Records from a data source:
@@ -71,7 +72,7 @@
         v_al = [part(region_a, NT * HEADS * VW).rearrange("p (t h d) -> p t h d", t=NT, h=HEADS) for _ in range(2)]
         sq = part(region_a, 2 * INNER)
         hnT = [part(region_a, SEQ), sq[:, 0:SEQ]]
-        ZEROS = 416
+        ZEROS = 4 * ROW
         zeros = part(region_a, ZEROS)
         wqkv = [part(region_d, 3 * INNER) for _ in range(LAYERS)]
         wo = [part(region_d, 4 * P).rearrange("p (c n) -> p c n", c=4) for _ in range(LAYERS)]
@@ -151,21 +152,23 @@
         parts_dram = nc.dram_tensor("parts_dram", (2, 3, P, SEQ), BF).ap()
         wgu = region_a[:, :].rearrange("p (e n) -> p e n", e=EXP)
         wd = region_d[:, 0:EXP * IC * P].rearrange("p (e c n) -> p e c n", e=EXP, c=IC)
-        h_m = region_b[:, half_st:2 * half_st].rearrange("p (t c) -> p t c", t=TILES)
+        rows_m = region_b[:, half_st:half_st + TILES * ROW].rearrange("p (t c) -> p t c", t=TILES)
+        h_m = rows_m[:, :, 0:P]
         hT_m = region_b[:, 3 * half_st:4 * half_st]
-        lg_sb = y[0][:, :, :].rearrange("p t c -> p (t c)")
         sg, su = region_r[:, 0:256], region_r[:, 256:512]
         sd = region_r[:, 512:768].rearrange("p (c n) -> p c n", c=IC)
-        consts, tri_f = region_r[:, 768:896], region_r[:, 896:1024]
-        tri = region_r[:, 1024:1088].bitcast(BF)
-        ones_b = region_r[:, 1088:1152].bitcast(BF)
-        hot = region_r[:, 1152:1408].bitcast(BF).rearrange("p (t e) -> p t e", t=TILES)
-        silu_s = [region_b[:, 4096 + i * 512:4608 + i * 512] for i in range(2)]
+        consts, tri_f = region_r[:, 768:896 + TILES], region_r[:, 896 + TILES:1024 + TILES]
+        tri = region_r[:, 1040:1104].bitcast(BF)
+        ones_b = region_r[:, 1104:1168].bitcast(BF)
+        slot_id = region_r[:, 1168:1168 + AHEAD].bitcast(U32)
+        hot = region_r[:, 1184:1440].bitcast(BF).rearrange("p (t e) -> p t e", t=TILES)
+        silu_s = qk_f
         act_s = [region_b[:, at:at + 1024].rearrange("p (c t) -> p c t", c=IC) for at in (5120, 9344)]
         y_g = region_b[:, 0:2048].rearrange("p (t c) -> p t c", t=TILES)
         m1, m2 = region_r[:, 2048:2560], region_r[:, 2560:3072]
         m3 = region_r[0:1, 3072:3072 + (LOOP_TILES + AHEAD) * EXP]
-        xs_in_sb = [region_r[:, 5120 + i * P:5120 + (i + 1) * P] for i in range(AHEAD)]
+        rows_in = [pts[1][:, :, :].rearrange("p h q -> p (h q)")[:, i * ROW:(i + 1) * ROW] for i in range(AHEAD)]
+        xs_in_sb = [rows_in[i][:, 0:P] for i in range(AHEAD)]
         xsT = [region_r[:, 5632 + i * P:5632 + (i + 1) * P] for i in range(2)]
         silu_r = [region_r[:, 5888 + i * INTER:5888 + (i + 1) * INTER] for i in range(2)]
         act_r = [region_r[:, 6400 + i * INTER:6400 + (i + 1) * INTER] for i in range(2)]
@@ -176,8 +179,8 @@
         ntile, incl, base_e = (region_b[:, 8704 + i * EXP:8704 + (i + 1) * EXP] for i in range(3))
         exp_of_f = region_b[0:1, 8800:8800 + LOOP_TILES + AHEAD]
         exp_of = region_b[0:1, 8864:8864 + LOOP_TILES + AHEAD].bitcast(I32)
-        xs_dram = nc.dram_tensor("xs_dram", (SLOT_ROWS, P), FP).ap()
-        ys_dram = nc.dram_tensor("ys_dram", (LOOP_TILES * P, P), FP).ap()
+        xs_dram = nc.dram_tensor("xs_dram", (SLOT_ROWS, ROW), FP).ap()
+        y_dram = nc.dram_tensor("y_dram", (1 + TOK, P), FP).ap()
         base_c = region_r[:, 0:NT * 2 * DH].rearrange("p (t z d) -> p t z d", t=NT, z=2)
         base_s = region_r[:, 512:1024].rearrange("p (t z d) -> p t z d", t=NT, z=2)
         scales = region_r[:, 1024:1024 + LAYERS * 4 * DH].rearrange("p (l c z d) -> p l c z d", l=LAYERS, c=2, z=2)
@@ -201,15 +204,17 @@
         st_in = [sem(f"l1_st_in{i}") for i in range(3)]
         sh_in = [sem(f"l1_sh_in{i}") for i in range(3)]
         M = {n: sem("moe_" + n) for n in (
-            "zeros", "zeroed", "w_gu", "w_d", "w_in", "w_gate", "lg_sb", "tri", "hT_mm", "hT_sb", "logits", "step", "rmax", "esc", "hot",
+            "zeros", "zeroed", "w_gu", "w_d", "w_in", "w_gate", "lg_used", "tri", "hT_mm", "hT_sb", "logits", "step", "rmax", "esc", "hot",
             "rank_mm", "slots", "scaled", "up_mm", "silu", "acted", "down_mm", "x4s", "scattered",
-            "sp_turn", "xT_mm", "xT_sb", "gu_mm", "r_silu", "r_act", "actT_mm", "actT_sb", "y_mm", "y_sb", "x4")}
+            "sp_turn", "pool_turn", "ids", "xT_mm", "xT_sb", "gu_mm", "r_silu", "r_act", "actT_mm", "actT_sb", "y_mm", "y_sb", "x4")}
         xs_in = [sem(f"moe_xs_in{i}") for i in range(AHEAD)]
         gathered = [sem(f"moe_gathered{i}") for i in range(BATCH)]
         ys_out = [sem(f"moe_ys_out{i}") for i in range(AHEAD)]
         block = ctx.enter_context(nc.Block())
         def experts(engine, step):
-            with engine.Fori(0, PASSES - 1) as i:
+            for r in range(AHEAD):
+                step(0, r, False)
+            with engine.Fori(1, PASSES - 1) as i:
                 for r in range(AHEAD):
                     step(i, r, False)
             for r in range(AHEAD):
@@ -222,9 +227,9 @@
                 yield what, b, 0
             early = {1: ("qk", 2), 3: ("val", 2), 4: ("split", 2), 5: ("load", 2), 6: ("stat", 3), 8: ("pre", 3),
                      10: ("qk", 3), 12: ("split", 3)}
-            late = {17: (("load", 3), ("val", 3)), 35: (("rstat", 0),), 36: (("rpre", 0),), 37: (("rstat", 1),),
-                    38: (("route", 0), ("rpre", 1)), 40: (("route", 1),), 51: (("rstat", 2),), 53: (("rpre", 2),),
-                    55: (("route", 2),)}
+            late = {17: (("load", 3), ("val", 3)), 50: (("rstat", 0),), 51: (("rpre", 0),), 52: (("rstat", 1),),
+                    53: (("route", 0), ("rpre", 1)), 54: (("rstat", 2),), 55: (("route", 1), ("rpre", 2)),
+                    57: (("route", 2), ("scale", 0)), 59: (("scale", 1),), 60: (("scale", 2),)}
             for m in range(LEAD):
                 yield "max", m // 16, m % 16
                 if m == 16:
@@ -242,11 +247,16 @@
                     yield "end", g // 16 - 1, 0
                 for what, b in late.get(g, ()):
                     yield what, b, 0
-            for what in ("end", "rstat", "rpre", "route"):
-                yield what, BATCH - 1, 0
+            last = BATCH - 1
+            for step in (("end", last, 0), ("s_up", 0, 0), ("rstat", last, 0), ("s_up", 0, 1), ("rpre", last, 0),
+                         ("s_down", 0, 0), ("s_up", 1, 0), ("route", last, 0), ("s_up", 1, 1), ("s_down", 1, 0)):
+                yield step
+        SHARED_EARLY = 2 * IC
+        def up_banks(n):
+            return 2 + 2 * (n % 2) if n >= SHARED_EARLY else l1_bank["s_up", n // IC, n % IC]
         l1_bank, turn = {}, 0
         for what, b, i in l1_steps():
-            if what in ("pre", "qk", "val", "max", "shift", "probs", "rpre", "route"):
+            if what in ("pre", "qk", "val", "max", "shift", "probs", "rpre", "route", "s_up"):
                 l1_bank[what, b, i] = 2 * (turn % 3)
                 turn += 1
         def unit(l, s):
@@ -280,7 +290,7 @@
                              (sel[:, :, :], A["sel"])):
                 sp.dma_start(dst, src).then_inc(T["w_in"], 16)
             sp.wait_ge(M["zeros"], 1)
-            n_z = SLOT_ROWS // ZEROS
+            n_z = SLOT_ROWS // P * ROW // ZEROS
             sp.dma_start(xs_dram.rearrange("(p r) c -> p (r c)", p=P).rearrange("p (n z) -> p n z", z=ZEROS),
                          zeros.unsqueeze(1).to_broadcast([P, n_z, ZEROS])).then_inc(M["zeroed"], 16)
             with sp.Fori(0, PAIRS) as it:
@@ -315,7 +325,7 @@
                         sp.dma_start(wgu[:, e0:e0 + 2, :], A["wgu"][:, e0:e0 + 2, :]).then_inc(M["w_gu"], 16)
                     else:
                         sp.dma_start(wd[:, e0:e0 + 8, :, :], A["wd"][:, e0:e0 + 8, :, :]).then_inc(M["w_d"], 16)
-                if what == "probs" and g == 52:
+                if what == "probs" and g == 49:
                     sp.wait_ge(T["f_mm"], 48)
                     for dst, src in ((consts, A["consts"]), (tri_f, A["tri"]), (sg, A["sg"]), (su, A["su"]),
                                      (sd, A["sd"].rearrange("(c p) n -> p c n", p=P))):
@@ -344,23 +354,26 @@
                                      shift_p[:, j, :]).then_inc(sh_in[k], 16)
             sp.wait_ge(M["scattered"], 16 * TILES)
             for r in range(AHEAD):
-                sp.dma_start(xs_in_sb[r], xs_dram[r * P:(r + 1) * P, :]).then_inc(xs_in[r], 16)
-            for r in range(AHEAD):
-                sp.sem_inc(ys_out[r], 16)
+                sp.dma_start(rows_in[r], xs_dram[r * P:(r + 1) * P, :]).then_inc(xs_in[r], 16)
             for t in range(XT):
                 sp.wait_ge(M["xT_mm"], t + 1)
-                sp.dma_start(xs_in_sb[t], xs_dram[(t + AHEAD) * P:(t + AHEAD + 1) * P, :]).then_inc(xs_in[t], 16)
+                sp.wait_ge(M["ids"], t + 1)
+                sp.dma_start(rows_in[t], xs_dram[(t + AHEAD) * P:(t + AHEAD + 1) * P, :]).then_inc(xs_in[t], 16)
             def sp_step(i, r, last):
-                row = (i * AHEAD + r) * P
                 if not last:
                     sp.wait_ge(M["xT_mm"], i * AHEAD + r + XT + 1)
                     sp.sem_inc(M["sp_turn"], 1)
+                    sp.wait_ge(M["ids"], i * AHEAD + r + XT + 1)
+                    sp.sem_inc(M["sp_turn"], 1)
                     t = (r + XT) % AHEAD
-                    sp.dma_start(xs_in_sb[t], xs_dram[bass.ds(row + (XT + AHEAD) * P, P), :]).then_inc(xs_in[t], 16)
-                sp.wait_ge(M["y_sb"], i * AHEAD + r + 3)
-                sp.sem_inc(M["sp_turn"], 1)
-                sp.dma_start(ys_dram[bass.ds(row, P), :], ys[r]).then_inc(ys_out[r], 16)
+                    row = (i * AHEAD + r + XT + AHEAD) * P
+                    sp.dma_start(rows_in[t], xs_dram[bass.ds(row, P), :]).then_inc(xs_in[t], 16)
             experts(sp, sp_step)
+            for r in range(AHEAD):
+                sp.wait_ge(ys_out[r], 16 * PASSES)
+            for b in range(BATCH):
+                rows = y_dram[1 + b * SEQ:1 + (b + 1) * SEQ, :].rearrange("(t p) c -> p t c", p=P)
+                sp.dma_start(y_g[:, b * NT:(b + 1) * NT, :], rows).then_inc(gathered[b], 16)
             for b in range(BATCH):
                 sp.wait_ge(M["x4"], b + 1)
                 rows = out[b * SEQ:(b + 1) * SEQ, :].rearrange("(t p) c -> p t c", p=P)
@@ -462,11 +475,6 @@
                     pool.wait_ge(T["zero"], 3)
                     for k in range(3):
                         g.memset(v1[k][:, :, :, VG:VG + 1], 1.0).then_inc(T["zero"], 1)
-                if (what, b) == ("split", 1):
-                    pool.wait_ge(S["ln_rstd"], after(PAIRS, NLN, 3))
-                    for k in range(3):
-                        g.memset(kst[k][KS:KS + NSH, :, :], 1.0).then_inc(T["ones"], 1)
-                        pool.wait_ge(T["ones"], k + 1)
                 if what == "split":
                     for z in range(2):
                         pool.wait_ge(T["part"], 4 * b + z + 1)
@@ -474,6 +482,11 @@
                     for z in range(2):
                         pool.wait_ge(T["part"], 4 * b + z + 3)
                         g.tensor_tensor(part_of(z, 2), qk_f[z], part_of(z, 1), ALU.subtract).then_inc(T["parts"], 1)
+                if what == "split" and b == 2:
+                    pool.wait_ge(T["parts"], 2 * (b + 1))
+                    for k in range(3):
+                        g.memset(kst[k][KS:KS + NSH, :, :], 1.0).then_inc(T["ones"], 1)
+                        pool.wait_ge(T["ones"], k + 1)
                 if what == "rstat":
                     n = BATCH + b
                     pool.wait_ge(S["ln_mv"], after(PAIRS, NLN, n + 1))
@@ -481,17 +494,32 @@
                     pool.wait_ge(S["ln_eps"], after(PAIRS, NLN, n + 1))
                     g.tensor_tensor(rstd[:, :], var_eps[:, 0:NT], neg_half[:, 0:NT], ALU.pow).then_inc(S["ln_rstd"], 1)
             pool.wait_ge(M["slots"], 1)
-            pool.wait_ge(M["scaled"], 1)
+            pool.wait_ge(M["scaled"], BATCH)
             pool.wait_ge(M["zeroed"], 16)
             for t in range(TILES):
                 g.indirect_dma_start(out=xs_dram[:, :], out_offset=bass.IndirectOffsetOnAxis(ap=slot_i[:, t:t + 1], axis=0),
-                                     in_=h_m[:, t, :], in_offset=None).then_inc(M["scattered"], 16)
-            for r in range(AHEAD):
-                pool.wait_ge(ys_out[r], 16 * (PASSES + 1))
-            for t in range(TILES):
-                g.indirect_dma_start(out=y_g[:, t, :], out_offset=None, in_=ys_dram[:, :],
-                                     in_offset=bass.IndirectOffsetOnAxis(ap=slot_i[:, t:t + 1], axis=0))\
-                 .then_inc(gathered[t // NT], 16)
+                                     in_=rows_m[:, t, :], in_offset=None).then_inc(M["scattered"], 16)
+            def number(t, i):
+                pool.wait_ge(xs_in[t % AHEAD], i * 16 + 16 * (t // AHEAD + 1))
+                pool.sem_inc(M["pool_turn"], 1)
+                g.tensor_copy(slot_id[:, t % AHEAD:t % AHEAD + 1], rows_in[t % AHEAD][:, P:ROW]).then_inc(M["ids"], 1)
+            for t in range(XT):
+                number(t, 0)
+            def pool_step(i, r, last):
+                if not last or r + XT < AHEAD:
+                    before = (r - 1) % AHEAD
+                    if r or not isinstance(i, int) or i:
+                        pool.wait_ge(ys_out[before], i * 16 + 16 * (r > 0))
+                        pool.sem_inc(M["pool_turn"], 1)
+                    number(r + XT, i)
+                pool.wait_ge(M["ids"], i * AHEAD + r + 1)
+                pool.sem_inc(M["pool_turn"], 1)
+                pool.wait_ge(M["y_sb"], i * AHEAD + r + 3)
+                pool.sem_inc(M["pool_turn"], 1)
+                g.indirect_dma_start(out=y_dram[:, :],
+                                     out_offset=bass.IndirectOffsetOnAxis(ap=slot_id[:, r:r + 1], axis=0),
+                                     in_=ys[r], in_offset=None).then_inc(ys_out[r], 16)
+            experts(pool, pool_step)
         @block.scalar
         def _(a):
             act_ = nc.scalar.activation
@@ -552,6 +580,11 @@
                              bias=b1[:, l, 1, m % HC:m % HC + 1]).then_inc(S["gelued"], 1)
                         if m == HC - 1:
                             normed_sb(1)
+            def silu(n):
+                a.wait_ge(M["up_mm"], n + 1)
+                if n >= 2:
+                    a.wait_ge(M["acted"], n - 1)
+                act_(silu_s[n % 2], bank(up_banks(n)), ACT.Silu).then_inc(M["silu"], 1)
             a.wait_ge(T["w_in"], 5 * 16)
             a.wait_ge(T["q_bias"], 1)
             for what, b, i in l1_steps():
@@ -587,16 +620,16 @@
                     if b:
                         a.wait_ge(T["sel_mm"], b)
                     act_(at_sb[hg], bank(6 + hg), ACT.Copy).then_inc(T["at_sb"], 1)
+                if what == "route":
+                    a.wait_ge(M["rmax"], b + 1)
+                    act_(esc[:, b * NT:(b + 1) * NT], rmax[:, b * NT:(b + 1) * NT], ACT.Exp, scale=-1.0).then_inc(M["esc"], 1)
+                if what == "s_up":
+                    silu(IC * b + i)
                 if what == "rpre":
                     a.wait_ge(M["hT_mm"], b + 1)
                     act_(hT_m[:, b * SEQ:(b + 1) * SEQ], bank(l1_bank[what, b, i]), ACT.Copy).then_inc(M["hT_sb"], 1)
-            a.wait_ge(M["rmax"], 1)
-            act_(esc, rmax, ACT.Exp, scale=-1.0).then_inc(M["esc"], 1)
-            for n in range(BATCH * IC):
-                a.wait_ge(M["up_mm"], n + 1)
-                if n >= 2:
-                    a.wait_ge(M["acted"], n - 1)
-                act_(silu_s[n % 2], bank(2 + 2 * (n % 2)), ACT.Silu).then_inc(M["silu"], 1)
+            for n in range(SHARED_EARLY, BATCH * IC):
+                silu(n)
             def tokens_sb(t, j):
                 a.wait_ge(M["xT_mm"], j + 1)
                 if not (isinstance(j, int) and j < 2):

▶ _WORK ITEM_
Pull out every line holding "gathered" from the records above, and copy it.

▶ _EXERCISE ANSWER_
         gathered = [sem(f"moe_gathered{i}") for i in range(BATCH)]
+                sp.dma_start(y_g[:, b * NT:(b + 1) * NT, :], rows).then_inc(gathered[b], 16)
-                 .then_inc(gathered[t // NT], 16)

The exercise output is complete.